Statements that are sufficiently important should be included in the Introduction section where that is necessary to elaborate on the scope or context of the particular ISA. Other statements should be included in the A&OEM section.
Timing of requirements
We have commented above, under the heading Conditions precedent that wording intended to place a requirement at a particular stage of the audit could be interpreted as a condition precedent and restrict its application.
The preferred timing of a requirement is a matter that should be considered on a consistent basis for all ISAs. If sufficiently important, the timing of a requirement should itself be a requirement; if timing is not critical, the preferred timing should be indicated by guidance material or left unstated. It should be remembered that many of the requirements depend on others and that the introduction of explicit mention of timing (or similar rephrasing of a requirement) should not be undertaken lightly.
Communication of audit matters with those charged with governance
Several ISAs include requirements to communicate with those charged with governance. Proposed ISA 260 Communication of Audit Matters with Those Charged with Governance contains wording to take account of the circumstance when all of those charged with governance are involved in managing the entity.
An appropriate method of recognising such circumstances is needed for the Clarity project.

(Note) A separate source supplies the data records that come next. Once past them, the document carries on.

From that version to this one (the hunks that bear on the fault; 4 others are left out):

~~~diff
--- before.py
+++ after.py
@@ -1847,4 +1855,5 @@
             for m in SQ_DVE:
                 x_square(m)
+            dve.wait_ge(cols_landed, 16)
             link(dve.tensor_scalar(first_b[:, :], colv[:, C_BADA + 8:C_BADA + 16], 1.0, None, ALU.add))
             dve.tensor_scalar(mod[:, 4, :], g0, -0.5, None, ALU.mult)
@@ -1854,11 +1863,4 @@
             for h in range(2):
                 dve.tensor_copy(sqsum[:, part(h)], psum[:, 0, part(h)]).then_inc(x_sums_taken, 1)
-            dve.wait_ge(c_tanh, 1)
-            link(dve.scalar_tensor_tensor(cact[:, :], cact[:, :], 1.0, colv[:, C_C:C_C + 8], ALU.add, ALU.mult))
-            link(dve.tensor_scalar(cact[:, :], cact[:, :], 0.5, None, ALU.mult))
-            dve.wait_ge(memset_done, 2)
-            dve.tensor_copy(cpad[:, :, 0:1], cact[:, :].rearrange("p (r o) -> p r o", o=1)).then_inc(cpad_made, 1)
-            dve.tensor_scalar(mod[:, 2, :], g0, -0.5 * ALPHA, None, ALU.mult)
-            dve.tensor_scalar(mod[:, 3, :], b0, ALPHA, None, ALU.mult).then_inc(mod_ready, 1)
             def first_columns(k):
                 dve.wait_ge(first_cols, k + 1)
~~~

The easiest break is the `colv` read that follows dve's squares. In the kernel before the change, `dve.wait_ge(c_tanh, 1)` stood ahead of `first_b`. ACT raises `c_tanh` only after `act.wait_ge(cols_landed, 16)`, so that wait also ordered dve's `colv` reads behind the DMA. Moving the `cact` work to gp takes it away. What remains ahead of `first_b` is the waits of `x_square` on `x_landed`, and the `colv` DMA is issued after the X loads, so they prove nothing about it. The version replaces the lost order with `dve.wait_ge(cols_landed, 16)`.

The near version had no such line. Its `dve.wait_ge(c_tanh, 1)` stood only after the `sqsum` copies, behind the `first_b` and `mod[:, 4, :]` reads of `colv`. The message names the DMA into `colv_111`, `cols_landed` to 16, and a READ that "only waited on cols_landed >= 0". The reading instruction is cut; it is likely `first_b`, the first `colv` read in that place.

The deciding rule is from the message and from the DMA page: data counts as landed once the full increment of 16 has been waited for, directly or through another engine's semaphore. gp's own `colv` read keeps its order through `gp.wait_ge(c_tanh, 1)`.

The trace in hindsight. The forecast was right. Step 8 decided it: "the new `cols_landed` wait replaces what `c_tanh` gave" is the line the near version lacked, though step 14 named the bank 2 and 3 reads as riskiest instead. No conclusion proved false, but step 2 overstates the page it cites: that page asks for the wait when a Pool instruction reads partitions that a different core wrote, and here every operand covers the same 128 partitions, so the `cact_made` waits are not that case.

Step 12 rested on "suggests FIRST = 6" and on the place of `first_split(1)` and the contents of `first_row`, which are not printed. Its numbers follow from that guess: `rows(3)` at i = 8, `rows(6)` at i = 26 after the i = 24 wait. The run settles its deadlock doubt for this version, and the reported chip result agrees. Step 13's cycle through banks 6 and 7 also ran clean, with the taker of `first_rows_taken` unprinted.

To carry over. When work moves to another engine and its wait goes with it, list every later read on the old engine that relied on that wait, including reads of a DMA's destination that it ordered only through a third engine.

Consistent with our view on the exclusion of explanatory material from the Requirements section, we suggest that a cross-reference be made in the A&OEM section to the related material in ISA 260.
1 For example, proposed ISA 200 paragraph 5 states that '...the overall objective of the independent auditor is to obtain reasonable assurance about whether the financial statements as a whole are free from material misstatement, whether due to fraud or error...' there is no separate mention of non-compliance with laws and regulations.
2 Proposed ISA 570 Going Concern used the words: 'performing risk assessment procedures to obtain an understanding of the entity'; one form ought to be used consistently.
3 The text is taken from Agenda Item 6C of the IAASB Main Agenda (July 2007).
4 International Standards on Auditing (UK and Ireland) Proposed Standards on Auditing and associated pronouncements issued for comment by the Auditing Practices Board, Comments from ACCA, September 2004:
5 For example, in our April 2007 response to proposed ISA 230 Audit Documentation we explained the difficulty of using the words 'in exceptional circumstances' in paragraph 10 of that proposed ISA.